How does God piece together salvation? With countless meals in the homes of prostitutes, tax collectors, and ‘sinners.’
As if there were people here who are not ‘sinners.’
How does Jesus piece together salvation? With buckets of His own blood. And now we’re back to the toes of the Divine. The moment God dripped His own blood from almighty phalanges onto the dirt below, the salvific work was complete.
Yesterday a 14-year-old took his own life here in Colorado. His parents have been friends with mine for decades. What do we do with such pain? I began slamming this post through my keyboard as an attempt to figure it out, and keep coming back to nothing else but Jesus on the cross: an image to which we have become desensitized. A symbol we sling around our necks as a fashion statement, as if God Himself were not being wrenched apart; each of His molecules shuddering under the weight of His suffering.
Does God know our pain? The Bible tells me so. It tells me that I cling to a God who doesn’t just know it, but has experienced it. The way you can read a hundred books about losing a child but know nothing until it happens to you.
His skin couldn’t hold back its blood, even before the torture began. In the Garden of Gethsemane, His trepidation squeezed the blood from its capillaries hours before the flogging did.
When someone is crucified, they die of asphyxiation. They can’t breathe. Imagine being drowned in air, but not because you’re underwater, but because you can’t push yourself up—on the nails in your feet—to get a breath. And your skin has mostly been stripped away, and you’re nailed to a tree.
If the victim wouldn’t die quickly enough, Romans would either break their legs so they could no longer push themselves up, or light a fire at the foot of the cross so they suffocated in the smoke.
Eight hundred years before Jesus found Himself on Golgotha, the psalmist predicted that none of His bones would be broken. Sure enough, in 36AD, Jesus breathed His last before the guards had to come by and shatter His quivering tibias. Perhaps we’ve become too numb to the language of crucifixion, which is why I’m attempting to breathe some new air into the lungs of our imagination.
Jesus suffocated to death.
He tried to bring oxygen into His lungs, but reached a point where His body couldn’t accommodate it.
Crucifixion was such a painful way to die, in fact, that they had to coin a new term to capture it.
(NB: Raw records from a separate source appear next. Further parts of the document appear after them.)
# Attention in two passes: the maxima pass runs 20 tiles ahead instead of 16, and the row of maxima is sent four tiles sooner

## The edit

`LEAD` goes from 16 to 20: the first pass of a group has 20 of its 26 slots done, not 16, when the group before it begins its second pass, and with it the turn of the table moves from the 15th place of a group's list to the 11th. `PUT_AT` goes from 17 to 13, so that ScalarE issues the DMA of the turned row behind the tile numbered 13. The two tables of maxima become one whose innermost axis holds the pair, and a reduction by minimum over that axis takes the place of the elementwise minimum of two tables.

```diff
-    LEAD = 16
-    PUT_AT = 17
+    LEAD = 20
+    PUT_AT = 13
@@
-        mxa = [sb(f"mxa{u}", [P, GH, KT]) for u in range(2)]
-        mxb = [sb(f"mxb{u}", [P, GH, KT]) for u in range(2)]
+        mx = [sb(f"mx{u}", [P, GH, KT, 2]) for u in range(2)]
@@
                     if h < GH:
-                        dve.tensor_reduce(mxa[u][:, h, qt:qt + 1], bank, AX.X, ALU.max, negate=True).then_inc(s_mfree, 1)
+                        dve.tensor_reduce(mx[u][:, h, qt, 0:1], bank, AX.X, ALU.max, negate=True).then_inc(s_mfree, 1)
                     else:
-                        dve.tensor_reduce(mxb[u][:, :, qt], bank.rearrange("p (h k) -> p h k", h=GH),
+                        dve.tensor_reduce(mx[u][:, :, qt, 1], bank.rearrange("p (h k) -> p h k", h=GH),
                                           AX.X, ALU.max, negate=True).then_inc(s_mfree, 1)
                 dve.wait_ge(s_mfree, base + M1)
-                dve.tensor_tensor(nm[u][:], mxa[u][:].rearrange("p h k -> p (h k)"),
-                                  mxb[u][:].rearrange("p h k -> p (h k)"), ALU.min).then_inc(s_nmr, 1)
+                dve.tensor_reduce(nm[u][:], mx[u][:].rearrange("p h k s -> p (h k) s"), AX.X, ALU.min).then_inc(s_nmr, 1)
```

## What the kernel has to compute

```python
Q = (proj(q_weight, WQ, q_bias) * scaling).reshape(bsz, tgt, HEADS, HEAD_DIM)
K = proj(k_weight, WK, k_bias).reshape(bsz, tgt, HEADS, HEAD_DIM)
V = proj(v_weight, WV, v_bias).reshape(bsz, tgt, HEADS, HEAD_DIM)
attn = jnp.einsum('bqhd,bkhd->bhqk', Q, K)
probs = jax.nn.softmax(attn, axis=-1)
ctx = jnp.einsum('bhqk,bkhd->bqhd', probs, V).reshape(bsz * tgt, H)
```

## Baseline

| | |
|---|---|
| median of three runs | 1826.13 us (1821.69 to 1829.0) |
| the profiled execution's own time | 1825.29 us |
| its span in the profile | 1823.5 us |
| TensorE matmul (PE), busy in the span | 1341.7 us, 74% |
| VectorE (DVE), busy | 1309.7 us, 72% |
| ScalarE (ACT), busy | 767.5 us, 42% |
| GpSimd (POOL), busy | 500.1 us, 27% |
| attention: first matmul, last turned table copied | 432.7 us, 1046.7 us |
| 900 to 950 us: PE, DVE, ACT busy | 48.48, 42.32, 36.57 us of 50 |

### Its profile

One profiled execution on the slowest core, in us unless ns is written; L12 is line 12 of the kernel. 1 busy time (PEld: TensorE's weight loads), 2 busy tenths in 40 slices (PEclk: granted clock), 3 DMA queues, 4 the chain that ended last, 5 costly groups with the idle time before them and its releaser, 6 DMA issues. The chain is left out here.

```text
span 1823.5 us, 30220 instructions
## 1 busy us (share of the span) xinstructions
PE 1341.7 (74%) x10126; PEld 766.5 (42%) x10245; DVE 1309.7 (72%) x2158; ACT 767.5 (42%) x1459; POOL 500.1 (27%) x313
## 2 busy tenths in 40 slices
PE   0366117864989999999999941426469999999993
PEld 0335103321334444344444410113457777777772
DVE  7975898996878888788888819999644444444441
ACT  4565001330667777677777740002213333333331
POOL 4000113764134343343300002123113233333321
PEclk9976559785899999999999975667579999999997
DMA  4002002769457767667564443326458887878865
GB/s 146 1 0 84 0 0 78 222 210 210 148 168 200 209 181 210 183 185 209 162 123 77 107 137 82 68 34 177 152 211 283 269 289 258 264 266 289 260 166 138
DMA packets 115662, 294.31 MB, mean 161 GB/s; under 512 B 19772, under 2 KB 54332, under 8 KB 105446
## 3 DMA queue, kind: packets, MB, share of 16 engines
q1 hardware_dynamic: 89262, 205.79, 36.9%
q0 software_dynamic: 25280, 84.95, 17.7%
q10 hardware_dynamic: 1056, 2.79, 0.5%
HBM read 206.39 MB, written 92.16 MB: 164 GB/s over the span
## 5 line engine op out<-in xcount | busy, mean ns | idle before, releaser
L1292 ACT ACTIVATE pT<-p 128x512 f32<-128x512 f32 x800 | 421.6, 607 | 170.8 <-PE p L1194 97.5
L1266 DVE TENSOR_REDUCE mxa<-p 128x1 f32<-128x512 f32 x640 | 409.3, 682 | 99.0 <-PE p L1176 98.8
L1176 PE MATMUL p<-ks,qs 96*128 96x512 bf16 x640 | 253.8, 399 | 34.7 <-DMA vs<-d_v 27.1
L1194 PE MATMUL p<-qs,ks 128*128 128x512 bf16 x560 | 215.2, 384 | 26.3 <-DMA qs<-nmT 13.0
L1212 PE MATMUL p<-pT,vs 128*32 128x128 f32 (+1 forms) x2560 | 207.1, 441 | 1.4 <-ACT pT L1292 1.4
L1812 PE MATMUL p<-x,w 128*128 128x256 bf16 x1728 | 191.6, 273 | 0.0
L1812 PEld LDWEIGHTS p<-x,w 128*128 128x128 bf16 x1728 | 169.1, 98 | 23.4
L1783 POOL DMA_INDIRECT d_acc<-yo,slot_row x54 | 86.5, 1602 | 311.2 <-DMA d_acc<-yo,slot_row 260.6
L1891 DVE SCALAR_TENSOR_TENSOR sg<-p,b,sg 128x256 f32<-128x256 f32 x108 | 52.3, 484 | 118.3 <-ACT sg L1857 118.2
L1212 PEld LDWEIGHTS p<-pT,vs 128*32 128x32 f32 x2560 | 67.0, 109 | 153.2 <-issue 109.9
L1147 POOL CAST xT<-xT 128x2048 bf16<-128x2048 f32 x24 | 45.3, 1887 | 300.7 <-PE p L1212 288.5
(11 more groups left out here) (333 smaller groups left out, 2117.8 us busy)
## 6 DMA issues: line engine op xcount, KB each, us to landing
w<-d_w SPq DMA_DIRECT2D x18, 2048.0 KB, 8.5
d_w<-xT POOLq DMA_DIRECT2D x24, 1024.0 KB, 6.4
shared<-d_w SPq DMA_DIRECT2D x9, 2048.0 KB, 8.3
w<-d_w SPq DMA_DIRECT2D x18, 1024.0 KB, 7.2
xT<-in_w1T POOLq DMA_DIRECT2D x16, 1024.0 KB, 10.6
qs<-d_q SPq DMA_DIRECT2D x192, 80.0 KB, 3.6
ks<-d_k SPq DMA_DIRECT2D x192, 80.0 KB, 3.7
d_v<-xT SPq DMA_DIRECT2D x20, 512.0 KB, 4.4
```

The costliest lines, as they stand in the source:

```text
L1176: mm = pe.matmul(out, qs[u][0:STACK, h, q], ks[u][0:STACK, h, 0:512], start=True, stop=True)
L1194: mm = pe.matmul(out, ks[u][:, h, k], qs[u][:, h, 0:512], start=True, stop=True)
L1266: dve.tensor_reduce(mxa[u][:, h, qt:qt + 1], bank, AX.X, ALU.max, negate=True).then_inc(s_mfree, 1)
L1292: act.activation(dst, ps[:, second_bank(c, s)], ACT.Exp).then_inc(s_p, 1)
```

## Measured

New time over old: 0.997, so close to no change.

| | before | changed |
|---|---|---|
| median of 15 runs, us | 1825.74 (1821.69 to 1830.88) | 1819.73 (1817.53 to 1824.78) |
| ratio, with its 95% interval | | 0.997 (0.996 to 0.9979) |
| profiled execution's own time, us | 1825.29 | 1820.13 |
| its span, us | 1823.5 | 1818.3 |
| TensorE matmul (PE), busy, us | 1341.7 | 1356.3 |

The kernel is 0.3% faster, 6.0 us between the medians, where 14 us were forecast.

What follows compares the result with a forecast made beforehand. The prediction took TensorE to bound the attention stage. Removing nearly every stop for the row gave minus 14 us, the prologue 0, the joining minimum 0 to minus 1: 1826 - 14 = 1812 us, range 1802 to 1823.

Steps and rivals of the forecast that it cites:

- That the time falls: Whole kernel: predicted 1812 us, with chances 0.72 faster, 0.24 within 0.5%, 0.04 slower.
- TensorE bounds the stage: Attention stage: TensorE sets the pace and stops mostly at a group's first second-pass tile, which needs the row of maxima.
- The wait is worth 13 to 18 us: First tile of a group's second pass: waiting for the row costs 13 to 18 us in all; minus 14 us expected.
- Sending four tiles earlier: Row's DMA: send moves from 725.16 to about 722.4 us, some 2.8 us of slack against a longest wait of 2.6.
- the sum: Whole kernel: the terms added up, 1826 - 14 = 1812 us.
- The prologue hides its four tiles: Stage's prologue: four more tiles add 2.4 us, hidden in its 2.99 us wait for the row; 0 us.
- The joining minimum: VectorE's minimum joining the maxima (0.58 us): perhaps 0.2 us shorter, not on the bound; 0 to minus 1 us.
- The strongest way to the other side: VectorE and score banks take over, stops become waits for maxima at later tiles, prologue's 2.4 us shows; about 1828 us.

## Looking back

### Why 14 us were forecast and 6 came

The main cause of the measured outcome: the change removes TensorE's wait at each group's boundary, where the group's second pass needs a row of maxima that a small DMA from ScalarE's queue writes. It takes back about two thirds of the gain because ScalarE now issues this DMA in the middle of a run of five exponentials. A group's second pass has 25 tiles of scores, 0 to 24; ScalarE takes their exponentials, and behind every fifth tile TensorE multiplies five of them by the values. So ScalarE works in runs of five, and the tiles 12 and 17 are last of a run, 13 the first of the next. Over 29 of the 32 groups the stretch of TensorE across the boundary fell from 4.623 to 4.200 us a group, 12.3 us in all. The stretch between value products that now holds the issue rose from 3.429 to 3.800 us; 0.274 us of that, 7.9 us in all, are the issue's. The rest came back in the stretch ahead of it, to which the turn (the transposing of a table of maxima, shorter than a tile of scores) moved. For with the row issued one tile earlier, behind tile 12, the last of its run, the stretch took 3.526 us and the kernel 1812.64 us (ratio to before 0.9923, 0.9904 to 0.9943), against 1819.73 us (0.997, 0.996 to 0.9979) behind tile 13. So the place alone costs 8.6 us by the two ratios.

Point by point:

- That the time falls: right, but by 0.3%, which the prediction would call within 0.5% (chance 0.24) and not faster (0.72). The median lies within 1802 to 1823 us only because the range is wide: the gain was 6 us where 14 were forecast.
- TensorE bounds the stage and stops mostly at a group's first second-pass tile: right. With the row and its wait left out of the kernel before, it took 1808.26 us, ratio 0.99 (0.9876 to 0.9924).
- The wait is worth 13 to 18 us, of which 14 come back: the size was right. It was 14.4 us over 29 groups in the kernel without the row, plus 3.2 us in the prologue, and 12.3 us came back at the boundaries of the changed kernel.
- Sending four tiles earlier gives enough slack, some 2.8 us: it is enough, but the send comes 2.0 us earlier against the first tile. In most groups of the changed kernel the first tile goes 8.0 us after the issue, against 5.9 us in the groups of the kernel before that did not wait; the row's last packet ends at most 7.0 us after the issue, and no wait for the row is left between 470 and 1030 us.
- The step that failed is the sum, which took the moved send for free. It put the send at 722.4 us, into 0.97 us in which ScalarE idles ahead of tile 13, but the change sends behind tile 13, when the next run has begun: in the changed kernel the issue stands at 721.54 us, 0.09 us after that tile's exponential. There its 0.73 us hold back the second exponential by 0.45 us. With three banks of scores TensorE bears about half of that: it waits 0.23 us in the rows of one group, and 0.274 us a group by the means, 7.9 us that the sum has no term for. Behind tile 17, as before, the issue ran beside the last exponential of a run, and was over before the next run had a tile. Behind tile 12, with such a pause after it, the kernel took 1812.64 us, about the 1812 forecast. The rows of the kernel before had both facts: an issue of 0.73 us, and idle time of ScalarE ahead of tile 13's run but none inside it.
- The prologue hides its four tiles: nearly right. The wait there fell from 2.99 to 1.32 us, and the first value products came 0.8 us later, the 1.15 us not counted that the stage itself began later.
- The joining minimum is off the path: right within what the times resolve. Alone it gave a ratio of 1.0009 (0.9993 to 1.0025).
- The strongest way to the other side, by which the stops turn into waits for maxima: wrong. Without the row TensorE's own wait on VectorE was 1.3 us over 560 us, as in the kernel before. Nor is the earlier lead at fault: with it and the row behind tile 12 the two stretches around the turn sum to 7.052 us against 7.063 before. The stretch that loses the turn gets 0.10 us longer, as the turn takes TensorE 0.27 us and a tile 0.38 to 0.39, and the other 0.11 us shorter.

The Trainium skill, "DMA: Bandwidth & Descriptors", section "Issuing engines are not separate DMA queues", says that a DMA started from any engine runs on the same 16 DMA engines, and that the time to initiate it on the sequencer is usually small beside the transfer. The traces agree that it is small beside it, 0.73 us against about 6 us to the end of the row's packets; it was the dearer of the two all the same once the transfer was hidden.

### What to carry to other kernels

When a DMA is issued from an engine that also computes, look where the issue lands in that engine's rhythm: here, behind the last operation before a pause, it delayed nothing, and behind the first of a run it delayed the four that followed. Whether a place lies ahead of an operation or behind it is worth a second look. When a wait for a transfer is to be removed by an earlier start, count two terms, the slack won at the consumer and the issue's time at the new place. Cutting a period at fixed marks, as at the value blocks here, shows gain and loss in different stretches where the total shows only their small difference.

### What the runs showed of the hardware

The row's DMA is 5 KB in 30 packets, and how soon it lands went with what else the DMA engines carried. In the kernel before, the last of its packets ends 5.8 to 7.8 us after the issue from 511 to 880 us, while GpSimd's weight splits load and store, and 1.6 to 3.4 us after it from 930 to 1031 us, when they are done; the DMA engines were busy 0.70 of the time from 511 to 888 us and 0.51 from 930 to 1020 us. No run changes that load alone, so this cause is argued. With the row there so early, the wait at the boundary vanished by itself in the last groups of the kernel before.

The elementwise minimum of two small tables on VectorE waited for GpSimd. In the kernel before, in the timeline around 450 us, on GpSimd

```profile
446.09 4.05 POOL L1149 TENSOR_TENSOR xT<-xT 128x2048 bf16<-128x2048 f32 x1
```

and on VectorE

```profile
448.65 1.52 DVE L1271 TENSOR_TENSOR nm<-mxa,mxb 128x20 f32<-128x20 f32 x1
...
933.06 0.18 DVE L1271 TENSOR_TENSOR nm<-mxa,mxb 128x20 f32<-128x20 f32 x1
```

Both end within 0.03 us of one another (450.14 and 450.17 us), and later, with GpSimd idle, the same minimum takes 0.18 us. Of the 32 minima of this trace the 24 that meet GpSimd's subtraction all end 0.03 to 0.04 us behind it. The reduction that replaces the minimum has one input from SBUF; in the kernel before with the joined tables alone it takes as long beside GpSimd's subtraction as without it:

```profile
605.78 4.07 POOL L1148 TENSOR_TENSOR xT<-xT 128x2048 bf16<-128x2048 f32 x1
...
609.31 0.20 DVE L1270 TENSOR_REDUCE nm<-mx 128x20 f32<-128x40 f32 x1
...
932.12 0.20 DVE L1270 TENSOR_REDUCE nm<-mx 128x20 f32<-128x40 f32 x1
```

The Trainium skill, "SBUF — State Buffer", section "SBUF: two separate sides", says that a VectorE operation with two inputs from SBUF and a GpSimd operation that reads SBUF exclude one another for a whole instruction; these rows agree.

Ex is Latin for “out of,” and cruc is Latin for “cross.” When something is excruciating, it is so painful that it could only come out of the cross.
Your stubbed toe is not excruciating.
Losing your son to suicide might be.
The tradition of carrying your own death machine (as typified in the Abrahamic story of making Isaac carry the wood for his own sacrifice up Mount Moriah) was a built-in part of the process. Not only was crucifixion painful beyond comprehension, but it was humiliating. The victim was stripped naked, flogged (skin ripped off of most of them), and then forced to carry their death machine through public areas—still naked. Then they were splayed to the beams and left to die—still naked.
Jesus was hung up to die, fully exposed, and mutilated, possibly even in the genital area, based on similar historical accounts.
Jesus was not only tortured, but humiliated. You think you are too shameful to stand in the presence of God? Fortunately for us, Jesus knows shame.
Not only did He absolve us of our sins, suffering in the place we deserved, but He absorbed our shame as well, when He was paraded nude across town and displayed before all of the onlookers. God doesn’t only meet us in our pain, but in our deepest of shames—perhaps a place harder for us to fathom finding God in. Or being found by Him.
And in the midst of these ‘evil days,’ that brings a bit of comfort: knowing we’re not alone, but surrounded by a God who works in all things, knows all things—from experience, not from reading about it—and has bled for all things.
That’s the only type of God who can truly make all things new.